Прошелся, запинаясь о хлам, по этажу второму, по этажу третьему, не находя абсолютно ничего и никого, и, прикусывая от досады холодные заживающие губы, всё же настороженно пошарив по темному-темному чердаку с наспех подожженной свечкой в пальцах, заглянув в каждую настенную алькову и чувствуя себя при этом всё глупее и глупее, спустился вниз, в отчаянии признавая, что средство для спасения осталось только одно, и если где-то еще и теплился огонек надежды, то единственно…

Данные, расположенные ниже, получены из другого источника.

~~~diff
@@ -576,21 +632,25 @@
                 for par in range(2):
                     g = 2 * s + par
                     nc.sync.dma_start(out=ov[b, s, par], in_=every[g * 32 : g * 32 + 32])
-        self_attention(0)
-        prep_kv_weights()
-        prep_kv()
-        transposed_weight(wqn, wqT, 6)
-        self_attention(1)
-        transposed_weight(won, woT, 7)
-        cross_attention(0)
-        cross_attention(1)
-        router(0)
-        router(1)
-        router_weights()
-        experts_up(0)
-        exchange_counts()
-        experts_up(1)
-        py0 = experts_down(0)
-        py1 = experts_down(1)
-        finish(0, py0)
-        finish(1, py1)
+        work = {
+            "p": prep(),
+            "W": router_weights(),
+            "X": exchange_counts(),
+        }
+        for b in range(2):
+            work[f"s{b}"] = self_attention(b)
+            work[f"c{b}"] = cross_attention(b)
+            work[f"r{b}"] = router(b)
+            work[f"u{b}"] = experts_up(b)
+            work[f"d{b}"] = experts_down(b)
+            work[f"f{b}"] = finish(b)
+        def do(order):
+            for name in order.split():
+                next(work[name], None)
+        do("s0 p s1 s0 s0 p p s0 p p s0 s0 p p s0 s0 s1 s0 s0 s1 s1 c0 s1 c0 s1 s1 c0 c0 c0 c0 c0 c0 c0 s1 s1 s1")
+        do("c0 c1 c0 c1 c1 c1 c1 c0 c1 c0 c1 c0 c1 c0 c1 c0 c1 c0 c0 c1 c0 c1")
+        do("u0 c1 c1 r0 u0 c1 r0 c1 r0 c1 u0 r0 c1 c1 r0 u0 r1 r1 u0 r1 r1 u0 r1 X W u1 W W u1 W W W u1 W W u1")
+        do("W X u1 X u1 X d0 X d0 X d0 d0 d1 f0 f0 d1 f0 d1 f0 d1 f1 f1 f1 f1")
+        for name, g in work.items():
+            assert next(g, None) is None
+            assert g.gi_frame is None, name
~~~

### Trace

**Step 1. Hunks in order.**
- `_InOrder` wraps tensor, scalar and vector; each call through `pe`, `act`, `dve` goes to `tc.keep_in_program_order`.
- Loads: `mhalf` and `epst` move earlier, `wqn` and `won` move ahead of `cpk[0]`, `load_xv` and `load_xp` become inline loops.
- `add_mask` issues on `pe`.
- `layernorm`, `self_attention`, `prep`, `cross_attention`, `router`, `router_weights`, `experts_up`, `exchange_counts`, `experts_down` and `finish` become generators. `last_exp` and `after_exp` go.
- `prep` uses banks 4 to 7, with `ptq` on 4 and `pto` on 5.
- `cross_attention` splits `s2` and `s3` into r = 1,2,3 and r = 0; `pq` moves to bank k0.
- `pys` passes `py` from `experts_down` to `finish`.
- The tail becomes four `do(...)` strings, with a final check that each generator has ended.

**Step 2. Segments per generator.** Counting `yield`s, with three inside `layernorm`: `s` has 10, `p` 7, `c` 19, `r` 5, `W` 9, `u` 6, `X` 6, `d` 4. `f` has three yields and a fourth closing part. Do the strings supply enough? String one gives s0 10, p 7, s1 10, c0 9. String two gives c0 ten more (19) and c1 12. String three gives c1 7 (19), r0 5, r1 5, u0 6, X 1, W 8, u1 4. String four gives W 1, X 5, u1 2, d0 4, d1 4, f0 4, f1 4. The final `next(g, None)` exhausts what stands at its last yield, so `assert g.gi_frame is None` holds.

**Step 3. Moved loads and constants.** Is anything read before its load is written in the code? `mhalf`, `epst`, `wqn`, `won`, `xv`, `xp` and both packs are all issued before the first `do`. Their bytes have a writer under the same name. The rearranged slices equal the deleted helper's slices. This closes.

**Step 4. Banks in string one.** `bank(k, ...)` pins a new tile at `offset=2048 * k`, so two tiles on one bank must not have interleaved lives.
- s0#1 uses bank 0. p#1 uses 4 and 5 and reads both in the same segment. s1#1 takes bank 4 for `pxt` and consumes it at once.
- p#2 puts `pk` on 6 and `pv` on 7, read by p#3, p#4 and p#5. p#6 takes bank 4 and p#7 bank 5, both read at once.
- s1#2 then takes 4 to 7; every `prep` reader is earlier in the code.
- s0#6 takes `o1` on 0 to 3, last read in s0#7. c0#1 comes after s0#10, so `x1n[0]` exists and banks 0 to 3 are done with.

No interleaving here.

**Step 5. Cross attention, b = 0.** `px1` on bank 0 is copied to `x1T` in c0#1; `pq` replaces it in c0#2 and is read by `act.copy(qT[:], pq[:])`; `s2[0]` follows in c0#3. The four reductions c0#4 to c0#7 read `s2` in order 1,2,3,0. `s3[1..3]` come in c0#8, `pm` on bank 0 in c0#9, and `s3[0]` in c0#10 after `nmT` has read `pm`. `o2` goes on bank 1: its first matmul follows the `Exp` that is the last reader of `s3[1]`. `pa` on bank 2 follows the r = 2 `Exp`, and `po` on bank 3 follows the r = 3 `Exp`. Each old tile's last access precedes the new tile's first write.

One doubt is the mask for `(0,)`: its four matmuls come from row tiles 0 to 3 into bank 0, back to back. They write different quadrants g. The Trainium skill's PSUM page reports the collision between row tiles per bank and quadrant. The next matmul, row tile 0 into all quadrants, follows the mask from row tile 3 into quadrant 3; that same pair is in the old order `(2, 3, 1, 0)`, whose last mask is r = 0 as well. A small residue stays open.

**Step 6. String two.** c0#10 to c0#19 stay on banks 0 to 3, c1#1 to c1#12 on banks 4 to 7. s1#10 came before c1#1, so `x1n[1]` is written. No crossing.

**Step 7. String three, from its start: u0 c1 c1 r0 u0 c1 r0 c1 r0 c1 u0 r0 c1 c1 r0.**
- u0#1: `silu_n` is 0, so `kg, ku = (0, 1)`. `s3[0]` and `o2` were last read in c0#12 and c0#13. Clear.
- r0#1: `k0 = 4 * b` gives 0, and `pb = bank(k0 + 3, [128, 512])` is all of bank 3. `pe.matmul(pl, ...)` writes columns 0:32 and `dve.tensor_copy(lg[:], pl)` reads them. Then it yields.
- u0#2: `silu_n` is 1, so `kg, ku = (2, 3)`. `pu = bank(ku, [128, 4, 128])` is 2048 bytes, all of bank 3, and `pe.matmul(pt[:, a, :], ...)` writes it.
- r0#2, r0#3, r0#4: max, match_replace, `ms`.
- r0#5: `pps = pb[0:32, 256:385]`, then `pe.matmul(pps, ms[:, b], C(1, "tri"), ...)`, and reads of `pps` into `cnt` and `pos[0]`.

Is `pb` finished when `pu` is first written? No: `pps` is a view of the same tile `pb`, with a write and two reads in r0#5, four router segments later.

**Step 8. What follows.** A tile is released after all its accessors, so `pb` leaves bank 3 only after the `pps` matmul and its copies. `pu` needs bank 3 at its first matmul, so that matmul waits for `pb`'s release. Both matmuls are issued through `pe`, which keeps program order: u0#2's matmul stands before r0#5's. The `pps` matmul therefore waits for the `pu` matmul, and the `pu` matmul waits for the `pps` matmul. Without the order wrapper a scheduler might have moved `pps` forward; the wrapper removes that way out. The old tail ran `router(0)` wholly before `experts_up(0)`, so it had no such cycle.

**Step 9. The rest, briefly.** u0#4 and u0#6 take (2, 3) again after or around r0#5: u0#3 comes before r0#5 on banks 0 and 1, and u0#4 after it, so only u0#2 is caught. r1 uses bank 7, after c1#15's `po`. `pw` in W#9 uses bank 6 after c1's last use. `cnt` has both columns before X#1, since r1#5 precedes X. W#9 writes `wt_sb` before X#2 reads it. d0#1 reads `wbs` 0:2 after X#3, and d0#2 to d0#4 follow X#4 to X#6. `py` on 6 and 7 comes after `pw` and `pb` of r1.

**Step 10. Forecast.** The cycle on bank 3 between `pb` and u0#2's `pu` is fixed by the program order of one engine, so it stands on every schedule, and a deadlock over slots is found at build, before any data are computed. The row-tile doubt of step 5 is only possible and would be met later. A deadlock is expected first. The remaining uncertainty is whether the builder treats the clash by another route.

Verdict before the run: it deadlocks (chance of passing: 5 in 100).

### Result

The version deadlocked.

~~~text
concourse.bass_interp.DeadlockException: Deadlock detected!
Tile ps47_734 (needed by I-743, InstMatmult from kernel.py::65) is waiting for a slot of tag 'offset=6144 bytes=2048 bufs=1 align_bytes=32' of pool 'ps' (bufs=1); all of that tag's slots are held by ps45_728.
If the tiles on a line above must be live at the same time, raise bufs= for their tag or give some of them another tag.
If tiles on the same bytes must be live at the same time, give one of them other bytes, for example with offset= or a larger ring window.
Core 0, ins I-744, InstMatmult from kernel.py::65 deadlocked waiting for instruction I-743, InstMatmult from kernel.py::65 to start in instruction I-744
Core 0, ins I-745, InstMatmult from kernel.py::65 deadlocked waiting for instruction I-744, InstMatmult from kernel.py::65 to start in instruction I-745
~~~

Там, куда ему нельзя было заходить.

Напуганный и не понимающий, схваченный ворохом каркающих мыслей о том, что такой придурок, как Рейнхарт, вполне мог наиграться да бросить переломанную игрушку в своём же собственной доме, чтобы той — его больной развращенной милостью — не пришлось прозябать на улице, Юа опрометью бросился в знакомый до исступления коридорчик, добегая и хватаясь трясущимися руками за ручку подвала, трижды проклятого и трижды непримиримого плода раздора, из-за которого они постоянно переругивались, из-за которого постоянно лгали друг другу и расхаживали по двум совершенно разным — пусть и переплетенным в начале и в конце — узловатым ниткам-путям.

Подвал, конечно же, оказался наглухо заперт, пусть Уэльсу и померещилось, будто пыли на ручке стало в разы меньше и будто на полу появились новые — мазутовые как будто — следы, которых никогда прежде здесь не виднелось, не встречалось и не скреблось.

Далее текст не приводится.